Друзья Карлотты подумали, что, возможно, господа директора прослышали, со своей стороны, о назревавшем скандале и решили присутствовать в зале, дабы остановить его, как только он разразится, однако вам известно, что подобное предположение лишено было каких-либо оснований; господин Ришар и господин Моншармен не помышляли ни о чем другом, кроме своего Призрака.

Нет!

Напрасно ищу ответа в этих книгах:

Ни природа, ни сам творец

Мне не помогут разгадать все тайны

Загадочных миров!..

Едва успел знаменитый баритон Карол Фонта бросить первый зов, обращенный к силам преисподней, как господин Фирмен Ришар, сидевший на месте Призрака – правое кресло в первом ряду, – наклонился в отличнейшем расположении духа к своему компаньону со словами:

– Ну как, некий голос уже шепнул словечко тебе на ухо?..

– Подождем! Не будем торопить события, – таким же шутливым тоном отвечал ему господин Арман Моншармен. – Представление только начинается, а тебе прекрасно известно, что Призрак является обычно лишь к середине первого акта.

Первый акт прошел без происшествий, что ничуть не удивило друзей Карлотты, ибо Маргарита в этом акте не поет. Что же касается двух директоров, то, когда опустился занавес, они с улыбкой взглянули друг на друга.

– Вот тебе и раз! – молвил Моншармен.

– Да, Призрак опаздывает, – заявил Фирмен Ришар.

– А зал-то, пожалуй, не так уж плохо выглядит сегодня для про́клятого зала, – все так же шутливо продолжал Моншармен.

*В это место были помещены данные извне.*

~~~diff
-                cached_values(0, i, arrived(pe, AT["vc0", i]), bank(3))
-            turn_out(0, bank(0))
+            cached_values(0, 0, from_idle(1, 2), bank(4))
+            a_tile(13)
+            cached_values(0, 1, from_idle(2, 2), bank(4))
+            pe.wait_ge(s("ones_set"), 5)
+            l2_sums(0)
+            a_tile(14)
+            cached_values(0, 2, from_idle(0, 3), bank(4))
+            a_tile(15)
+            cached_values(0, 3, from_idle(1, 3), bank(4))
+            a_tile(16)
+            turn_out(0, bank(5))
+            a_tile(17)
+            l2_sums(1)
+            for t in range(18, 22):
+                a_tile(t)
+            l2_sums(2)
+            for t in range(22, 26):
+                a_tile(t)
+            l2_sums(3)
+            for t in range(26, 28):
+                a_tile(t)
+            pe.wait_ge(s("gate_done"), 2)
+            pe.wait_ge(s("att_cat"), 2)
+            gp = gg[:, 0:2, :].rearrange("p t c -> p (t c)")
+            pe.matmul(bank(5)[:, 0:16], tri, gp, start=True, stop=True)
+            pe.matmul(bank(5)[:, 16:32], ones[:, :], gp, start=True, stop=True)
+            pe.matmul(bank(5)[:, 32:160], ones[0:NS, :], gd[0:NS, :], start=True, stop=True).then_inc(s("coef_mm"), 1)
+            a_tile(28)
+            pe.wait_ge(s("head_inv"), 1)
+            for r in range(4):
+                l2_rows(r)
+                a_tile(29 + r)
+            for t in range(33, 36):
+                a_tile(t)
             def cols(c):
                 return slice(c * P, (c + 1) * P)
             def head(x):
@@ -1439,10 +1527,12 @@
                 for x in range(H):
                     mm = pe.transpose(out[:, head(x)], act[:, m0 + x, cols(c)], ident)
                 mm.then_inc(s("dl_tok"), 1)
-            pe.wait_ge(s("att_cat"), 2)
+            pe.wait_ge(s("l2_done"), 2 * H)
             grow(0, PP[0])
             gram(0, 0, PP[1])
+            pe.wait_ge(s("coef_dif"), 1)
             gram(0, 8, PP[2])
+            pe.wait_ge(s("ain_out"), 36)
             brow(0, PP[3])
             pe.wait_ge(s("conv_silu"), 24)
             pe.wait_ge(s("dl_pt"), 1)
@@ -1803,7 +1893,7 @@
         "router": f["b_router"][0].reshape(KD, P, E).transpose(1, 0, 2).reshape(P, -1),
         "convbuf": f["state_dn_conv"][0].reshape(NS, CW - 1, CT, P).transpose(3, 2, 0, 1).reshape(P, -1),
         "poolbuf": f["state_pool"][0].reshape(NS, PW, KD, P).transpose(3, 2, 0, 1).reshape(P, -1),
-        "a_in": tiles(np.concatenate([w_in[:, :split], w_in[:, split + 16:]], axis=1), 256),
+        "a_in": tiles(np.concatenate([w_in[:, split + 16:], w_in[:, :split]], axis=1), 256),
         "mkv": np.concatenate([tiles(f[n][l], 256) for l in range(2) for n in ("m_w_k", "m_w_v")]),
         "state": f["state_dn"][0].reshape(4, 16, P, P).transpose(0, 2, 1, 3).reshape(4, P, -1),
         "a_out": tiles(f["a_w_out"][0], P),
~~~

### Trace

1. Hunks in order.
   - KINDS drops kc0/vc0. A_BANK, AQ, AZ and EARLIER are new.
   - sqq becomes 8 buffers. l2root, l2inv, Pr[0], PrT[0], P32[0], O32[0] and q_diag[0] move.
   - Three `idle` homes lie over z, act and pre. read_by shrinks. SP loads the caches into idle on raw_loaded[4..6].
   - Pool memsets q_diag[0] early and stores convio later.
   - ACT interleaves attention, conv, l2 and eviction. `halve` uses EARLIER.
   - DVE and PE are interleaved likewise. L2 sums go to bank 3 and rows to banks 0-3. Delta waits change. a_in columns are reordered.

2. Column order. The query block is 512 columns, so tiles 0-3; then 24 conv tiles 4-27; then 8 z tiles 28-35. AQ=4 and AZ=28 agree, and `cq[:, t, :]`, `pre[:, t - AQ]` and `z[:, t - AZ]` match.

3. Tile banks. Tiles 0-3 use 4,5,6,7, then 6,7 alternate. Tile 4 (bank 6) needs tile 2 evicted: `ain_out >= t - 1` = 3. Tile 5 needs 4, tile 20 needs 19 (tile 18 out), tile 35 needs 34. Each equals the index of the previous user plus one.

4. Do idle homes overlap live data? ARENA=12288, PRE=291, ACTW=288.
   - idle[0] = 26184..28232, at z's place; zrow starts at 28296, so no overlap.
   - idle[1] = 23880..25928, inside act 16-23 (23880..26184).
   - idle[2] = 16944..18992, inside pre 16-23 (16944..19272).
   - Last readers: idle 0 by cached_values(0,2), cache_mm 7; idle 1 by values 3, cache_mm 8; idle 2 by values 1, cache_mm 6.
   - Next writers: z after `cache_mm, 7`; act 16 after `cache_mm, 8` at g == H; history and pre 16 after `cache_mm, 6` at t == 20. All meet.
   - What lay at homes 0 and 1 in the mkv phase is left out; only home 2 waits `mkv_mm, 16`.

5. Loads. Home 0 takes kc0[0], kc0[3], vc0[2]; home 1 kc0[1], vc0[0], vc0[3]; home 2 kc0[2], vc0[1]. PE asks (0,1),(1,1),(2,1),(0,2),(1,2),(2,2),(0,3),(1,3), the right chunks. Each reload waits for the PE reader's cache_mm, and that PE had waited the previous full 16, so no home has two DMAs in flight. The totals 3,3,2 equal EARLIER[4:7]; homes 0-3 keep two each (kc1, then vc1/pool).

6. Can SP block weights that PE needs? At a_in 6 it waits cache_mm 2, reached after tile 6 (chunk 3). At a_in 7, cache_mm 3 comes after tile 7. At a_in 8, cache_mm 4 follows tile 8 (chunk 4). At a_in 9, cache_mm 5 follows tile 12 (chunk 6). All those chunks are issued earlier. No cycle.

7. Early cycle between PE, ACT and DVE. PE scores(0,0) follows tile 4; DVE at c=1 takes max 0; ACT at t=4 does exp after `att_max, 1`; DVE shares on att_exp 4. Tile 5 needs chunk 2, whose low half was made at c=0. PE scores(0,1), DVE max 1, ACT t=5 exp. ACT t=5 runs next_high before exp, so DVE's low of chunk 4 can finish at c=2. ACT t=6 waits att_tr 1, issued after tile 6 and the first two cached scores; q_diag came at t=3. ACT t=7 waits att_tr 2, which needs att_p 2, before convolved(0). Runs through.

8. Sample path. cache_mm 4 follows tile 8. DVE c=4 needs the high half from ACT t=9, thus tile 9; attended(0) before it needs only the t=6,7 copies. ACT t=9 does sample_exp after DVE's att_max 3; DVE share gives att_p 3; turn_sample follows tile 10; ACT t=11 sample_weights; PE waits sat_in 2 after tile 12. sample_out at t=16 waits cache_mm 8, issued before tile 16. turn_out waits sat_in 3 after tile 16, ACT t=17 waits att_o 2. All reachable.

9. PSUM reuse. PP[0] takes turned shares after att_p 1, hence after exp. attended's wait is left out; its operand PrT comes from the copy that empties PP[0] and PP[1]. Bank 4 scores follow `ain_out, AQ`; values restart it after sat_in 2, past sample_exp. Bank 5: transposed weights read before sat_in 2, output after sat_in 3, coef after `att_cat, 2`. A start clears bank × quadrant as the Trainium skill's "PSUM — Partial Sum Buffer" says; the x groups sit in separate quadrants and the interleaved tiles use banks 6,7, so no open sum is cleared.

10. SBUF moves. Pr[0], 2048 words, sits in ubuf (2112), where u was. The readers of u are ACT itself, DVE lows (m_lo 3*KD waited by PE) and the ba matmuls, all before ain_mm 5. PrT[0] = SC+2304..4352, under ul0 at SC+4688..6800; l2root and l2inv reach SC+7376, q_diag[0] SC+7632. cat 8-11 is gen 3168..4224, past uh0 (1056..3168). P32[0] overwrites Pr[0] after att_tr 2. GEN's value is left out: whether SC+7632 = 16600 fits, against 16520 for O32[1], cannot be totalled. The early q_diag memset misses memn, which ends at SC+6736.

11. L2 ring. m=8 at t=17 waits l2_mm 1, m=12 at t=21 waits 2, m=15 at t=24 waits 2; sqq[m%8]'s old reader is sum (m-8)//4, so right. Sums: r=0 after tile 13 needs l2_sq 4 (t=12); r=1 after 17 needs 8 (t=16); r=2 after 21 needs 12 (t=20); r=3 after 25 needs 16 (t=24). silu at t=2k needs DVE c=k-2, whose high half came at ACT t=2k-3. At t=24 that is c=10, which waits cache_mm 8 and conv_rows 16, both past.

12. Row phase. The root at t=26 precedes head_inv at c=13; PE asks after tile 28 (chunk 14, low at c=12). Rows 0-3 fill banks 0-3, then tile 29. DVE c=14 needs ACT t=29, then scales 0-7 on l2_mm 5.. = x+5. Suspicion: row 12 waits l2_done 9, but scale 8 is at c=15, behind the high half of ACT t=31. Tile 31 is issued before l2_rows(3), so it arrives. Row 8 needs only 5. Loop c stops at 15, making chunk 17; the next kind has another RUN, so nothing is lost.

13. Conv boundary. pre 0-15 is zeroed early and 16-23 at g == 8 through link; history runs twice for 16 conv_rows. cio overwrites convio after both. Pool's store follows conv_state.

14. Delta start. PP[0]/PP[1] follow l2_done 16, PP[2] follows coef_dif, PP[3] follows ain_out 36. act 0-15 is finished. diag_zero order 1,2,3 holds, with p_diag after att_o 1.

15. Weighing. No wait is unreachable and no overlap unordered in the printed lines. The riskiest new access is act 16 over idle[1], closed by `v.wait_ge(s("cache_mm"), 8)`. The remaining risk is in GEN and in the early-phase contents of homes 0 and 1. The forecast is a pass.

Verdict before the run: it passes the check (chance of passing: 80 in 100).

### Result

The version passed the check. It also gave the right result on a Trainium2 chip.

Ришар соизволил улыбнуться. Он показал своему коллеге на славную дородную даму, довольно вульгарного вида, одетую во все черное и сидевшую в кресле в центре зала, по обе стороны от нее восседали двое грубоватых мужчин в рединготах из фрачного сукна.

– Что это за «светское общество»? – спросил Моншармен.

– Это светское общество состоит из моей консьержки, ее брата и мужа.

– Ты дал им билеты?

– Конечно. Моя консьержка никогда не была в Опере. Это первый раз… И так как теперь ей придется приходить сюда каждый вечер, мне хотелось, чтобы ее посадили на хорошее место, прежде чем она сама будет усаживать других.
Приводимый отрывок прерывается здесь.